The Herring Industry

 

Herring fish lived in vast quantities in the waters around Scotland and was a relatively easy catch. It is known from 1550 that James V of Scotland encouraged fishermen from Fife to fish for herring around the Hebrides. These fish were caught in nets out at sea. Dutch fishermen also came to the Scottish waters for the herring and taught local people methods of fishing and curing. Herring, because it is so rich in fat with the oils spread throughout the body of the fish, needs to be used or cured and packed quickly otherwise it will go rotten in just a day. It was really the Dutch who fished the majority of herring until the eighteenth century.

Herring was first transported to Ireland and the West Indian plantations but later it was in great demand from Germany, Eastern Europe and  Russia as a delicacy. Bounties by the British government helped the fishing industry expand with bigger boats and to increase production with barrel bounties. In the early nineteenth century the British government gave bounties on herring sold abroad. Once the railroad network was extended, the herring catch could be sold around Britain easily too. The Scottish fishing industry became the biggest in the world. 10,000 boats were in the industry in 1913.

RMA_F623A On boat with cransThe herring boats followed the shoals of herring round from the north west coasts from May round the north of Scotland, down the east coast and then on to the coast of east England in the autumn. Because of the necessity of packing the fish quickly the boats went out and came back every day.

Baskets were a very important part of this industry. From the nineteenth century the catch was measured in crans which was approximately 1000 herring. The quarter cran basket was used both to land the catch and measure the haul. These baskets continued to be used until 1940 when boxes were brought in.

The Herring Girls

Baskets were also used at the port to process the catch. The fish were emptied into long wooden troughs called farlans. Teams of women would gut and sort the herring into baskets or small barrels. The fish were sorted for size and condition. The guts sold for fertiliser. It appears from the photographs that the baskets used were mainly oak swills/swales but some could have been made of willow. It is likely that the oak swills would have lasted longer than willow under such conditions.

Each team would consist of three women, two gutters and one packer. The packer was in charge and a curer would engage a team for each boat. Packing the fish in salt was the only way to preserve it for its long journey east. Gutters would gut the fish in one stroke of the knife, often able to gut one per second. They would often wind cotton material around their fingers to protect themselves from cuts and the corrosive brine. The packer would take the basket of gutted fish and tip them into a tub with salt. Then they were packed into the barrels in a spiral with all the tails to the middle then the next layer had the heads in the middle, and with a generous cover of salt to each layer. Each barrel would hold a cran.

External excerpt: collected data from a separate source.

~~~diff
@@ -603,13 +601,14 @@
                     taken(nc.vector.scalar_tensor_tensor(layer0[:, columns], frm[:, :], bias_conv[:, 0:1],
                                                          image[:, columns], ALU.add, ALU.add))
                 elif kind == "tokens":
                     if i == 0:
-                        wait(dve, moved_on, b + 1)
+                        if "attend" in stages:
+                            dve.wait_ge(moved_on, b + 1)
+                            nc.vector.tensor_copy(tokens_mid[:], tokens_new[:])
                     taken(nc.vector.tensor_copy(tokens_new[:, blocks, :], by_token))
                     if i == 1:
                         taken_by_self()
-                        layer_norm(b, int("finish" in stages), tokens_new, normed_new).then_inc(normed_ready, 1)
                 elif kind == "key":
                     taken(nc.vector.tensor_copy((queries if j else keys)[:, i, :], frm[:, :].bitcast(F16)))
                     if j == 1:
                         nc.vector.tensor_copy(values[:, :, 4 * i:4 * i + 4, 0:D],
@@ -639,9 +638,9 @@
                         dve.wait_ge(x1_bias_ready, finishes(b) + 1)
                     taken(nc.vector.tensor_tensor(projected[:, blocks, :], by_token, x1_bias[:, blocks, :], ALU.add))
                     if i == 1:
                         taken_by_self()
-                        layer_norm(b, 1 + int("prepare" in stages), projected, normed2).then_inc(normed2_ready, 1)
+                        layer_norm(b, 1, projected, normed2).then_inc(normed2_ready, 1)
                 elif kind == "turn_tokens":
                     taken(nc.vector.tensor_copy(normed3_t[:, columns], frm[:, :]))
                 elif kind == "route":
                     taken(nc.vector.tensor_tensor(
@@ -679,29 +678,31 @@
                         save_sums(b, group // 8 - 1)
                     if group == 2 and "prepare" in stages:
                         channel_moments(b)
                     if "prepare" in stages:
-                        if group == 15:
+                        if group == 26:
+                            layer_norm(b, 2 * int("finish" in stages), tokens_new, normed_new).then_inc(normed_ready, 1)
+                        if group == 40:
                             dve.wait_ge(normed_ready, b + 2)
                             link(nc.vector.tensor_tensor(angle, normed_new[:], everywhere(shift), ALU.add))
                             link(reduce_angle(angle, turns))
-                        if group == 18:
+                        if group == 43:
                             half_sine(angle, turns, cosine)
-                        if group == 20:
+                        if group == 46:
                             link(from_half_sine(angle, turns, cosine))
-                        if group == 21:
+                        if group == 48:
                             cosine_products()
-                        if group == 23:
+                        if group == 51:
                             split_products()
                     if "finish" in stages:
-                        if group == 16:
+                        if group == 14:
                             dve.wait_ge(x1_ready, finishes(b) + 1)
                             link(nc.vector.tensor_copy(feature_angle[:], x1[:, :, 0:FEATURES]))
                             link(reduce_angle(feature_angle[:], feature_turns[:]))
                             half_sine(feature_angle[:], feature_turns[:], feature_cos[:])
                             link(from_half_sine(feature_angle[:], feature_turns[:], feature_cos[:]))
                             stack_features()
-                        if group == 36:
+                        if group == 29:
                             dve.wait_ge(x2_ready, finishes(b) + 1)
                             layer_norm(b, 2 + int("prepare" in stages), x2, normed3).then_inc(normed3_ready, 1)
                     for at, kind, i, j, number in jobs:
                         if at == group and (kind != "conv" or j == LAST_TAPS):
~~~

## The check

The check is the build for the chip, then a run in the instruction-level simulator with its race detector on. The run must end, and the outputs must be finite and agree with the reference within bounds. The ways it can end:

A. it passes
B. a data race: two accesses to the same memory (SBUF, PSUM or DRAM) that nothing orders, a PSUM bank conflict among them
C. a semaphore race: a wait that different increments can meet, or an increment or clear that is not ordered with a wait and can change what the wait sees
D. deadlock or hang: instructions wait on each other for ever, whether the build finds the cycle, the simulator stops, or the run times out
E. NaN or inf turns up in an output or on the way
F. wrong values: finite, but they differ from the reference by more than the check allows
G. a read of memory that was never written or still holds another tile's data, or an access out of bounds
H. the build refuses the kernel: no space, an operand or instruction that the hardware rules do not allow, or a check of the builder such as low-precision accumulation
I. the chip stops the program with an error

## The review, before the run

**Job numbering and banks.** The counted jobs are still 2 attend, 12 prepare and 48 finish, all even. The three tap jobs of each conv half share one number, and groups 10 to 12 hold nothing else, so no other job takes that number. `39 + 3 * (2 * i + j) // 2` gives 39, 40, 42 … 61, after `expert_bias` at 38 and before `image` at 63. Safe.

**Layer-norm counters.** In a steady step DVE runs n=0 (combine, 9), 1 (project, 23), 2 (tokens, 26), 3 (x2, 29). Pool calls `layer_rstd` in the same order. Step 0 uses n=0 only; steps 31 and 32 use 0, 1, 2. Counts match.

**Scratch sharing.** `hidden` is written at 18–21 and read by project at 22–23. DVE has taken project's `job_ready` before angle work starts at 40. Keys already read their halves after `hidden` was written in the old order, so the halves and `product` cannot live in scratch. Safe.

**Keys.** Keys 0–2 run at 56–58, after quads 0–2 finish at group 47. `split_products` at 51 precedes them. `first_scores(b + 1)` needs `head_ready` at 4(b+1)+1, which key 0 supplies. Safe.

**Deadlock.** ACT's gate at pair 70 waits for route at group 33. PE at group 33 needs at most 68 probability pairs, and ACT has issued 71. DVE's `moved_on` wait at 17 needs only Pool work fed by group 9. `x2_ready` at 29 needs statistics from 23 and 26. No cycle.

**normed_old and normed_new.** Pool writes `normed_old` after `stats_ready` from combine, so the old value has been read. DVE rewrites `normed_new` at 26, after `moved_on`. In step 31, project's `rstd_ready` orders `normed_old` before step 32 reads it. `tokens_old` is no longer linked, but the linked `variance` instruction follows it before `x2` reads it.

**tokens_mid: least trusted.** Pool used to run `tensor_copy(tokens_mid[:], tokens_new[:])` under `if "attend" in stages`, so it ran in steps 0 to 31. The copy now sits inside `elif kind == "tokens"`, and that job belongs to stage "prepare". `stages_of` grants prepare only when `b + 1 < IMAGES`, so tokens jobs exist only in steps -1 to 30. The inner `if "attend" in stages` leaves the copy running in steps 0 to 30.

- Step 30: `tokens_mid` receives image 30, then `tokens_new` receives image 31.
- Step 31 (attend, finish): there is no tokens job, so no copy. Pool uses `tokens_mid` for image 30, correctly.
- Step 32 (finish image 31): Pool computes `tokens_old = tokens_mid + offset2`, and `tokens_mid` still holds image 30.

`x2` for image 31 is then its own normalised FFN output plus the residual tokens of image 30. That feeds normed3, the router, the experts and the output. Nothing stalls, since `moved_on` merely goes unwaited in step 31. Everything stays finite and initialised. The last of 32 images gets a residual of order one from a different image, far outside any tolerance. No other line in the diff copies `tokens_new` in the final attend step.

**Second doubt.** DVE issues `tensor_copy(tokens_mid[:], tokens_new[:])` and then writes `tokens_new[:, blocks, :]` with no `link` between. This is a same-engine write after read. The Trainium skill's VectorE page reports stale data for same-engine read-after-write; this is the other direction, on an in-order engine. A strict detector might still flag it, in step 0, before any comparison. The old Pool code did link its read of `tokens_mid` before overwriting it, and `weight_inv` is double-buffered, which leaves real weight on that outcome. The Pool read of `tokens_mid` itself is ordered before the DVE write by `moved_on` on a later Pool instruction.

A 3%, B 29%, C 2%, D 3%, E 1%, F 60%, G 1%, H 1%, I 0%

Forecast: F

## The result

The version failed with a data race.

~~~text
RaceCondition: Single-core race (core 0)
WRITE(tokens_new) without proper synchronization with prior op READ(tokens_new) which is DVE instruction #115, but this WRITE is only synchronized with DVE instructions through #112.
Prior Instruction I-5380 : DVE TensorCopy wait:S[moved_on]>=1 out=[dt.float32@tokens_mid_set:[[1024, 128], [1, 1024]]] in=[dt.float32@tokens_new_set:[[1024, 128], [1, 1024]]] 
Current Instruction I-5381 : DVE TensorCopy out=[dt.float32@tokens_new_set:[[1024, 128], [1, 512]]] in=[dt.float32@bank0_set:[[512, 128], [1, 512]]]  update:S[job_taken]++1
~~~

Women were also the processers for the herring that became kippers. Baskets were used for the different stages. Again they would gut the fish this time putting them into an oval ‘cobbing’ basket or cob ‘mound’. This basket would be beside the worker as she stood gutting. Then she would wash them in running water in specific washing baskets or washing’mounds’ and transfer them into oval kipper baskets. These would then go into the pickle vats which were a mix of brine and orange dye for an hour. The fish would then be opened out and smoked.

Working on these gutting crews gave women untold new freedom to travel and work.  In 1913, 2,400 women left Stornoway in May and June to go to the herring ports of Shetland and the East Coast. 1,613 of these women continued down to Yarmouth and Lowestoft. Some of these women stayed on in the towns to become domestic servants and some married and stayed in these new areas. Then sisters or cousins might find work through them, continuing the emigration of women from the far off isles and coastal ports of Scotland.  Their independence and confidence shows in a strike they organised for a week in Yarmouth for more pay. 6,000 women were on strike. Even in 1938 there were 1000 women working gutting, packing and kippering in Stornoway. The crews travelled and lived together in huts with quite a lot of women sharing accommodation or in lodgings, at each port for the whole season. They had to take their own bedclothes, pans and dishes. The money earned by each crew depended mostly on their speed and skill. They were paid a small sum as a pledge of engaging them at the start of the season and then they were paid per barrel packed.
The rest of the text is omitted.